BETA-CELL HYPERSENSITIVITY FOR GLUCOSE PRECEDES LOSS OF GLUCOSE-INDUCED INSULIN-SECRETION IN 90-PERCENT PANCREATECTOMIZED RATS

Glucose-induced insulin secretion is impaired in the presence of chronic hyperglycaemia. Insulin secretion was studied in a diabetic rat model prior to the beta cells becoming non-responsive to glucose in order to map out the sequence of changes that accompany chronic hyperglycaemia. In vitro pancreas perfusions were carried out 1 and 2 weeks after a 90% pancreatectomy; controls underwent a sham pancreatectomy. One week post 90% pancreatectomy: (i) non-fasting plasma glucose values were 2-3 mmol/l above normal, (ii) the in vitro insulin response to 16.7 mmol/l glucose was 20 +/- 4 % of shams, a response that was appropriate for the surgical reduction in beta-cell mass, (iii) the beta-cell sensitivity for glucose was increased as reflected by left-shifted dose-response curves for glucose-induced insulin secretion (half maximal insulin output 5.7 mmol/l glucose vs 16.5 mmol/l glucose in shams) and glucose potentiation of arginine-induced insulin secretion (half maximal insulin output 3.5 mmol/l glucose vs 14.8 mmol/l glucose in shams).
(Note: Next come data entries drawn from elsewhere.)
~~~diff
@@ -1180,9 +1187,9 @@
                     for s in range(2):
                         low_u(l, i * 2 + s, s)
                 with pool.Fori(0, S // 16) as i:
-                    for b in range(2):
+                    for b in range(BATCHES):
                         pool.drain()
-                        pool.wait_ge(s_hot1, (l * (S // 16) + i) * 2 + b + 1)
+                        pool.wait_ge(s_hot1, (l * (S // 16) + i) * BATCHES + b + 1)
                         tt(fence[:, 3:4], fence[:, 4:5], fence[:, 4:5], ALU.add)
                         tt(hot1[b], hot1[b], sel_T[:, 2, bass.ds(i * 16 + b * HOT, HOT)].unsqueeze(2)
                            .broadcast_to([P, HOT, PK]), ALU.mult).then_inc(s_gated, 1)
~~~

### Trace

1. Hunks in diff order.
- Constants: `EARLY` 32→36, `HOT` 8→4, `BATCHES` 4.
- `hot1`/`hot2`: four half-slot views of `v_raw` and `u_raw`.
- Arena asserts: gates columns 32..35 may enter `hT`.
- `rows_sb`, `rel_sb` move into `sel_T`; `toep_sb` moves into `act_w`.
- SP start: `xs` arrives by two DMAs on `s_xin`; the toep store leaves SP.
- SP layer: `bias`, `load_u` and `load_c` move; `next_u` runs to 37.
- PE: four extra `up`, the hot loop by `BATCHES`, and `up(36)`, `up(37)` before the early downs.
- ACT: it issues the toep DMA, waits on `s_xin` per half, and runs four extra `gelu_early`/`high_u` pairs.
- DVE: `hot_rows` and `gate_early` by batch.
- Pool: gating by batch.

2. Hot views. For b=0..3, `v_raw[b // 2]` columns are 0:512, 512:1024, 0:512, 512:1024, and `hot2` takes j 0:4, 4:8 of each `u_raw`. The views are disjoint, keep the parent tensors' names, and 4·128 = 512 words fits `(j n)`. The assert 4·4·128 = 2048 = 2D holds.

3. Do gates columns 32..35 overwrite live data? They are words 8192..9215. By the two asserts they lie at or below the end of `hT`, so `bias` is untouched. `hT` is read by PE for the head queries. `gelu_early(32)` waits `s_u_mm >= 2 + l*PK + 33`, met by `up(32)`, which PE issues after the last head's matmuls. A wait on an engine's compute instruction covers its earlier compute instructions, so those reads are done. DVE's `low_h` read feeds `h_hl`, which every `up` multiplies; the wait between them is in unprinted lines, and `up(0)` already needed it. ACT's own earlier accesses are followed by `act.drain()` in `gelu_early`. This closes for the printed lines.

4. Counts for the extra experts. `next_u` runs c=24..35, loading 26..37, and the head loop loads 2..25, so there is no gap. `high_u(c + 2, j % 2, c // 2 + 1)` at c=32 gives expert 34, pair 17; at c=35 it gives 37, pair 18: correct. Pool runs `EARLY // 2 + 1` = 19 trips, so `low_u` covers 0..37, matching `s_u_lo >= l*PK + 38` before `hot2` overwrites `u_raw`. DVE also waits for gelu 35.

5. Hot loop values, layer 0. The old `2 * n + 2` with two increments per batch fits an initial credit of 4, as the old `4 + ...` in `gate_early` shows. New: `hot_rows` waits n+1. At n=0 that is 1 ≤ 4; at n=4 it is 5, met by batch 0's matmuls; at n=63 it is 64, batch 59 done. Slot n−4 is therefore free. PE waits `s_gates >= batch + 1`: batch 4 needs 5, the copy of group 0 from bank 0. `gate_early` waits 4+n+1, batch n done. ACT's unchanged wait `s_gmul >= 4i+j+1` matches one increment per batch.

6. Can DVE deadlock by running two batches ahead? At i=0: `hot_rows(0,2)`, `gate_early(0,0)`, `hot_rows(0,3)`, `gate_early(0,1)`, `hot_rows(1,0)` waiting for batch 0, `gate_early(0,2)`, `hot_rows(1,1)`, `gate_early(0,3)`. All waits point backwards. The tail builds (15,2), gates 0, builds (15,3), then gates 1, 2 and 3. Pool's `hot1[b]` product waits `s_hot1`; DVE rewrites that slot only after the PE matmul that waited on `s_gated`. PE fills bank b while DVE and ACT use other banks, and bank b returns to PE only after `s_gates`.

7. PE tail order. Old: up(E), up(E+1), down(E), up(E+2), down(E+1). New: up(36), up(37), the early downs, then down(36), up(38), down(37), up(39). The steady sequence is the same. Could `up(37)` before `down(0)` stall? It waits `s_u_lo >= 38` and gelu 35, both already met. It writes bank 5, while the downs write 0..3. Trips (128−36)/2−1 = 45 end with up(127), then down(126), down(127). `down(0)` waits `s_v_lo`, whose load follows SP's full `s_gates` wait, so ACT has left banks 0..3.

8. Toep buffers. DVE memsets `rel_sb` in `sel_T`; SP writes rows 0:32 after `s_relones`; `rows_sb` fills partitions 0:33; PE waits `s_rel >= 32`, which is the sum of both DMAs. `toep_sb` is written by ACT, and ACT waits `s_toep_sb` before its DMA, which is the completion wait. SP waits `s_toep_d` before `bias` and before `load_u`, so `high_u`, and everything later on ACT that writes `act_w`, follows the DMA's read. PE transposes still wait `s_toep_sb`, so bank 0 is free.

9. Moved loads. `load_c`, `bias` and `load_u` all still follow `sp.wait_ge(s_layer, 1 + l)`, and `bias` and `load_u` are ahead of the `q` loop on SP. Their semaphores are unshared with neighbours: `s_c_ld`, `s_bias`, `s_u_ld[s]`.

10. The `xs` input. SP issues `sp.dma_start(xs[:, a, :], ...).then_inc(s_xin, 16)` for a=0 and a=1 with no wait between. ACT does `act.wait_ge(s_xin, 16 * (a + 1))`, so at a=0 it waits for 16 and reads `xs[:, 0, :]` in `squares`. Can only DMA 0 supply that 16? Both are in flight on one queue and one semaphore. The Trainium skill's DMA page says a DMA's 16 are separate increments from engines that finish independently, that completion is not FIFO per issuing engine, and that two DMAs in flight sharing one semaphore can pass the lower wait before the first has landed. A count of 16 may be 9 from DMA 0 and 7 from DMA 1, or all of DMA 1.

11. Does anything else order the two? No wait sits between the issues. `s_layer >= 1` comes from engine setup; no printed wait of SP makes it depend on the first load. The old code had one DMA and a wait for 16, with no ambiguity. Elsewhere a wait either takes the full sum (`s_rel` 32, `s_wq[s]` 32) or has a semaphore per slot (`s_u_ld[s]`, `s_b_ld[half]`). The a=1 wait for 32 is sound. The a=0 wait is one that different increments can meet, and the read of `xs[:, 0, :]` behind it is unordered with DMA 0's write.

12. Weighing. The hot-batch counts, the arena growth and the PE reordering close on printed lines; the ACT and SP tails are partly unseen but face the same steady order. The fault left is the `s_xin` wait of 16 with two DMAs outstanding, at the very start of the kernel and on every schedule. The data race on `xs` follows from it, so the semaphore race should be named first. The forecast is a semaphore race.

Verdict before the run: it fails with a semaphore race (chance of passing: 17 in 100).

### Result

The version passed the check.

This heightened beta-cell sensitivity for glucose was not a result of the hyperglycaemia, because similarly reduced half-maximal insulin responses were found after a 60 % pancreatectomy, a surgical procedure in which plasma glucose values remained normal. In summary, a rise in beta-cell sensitivity for glucose precedes the loss of glucose-induced insulin secretion in diabetic rats.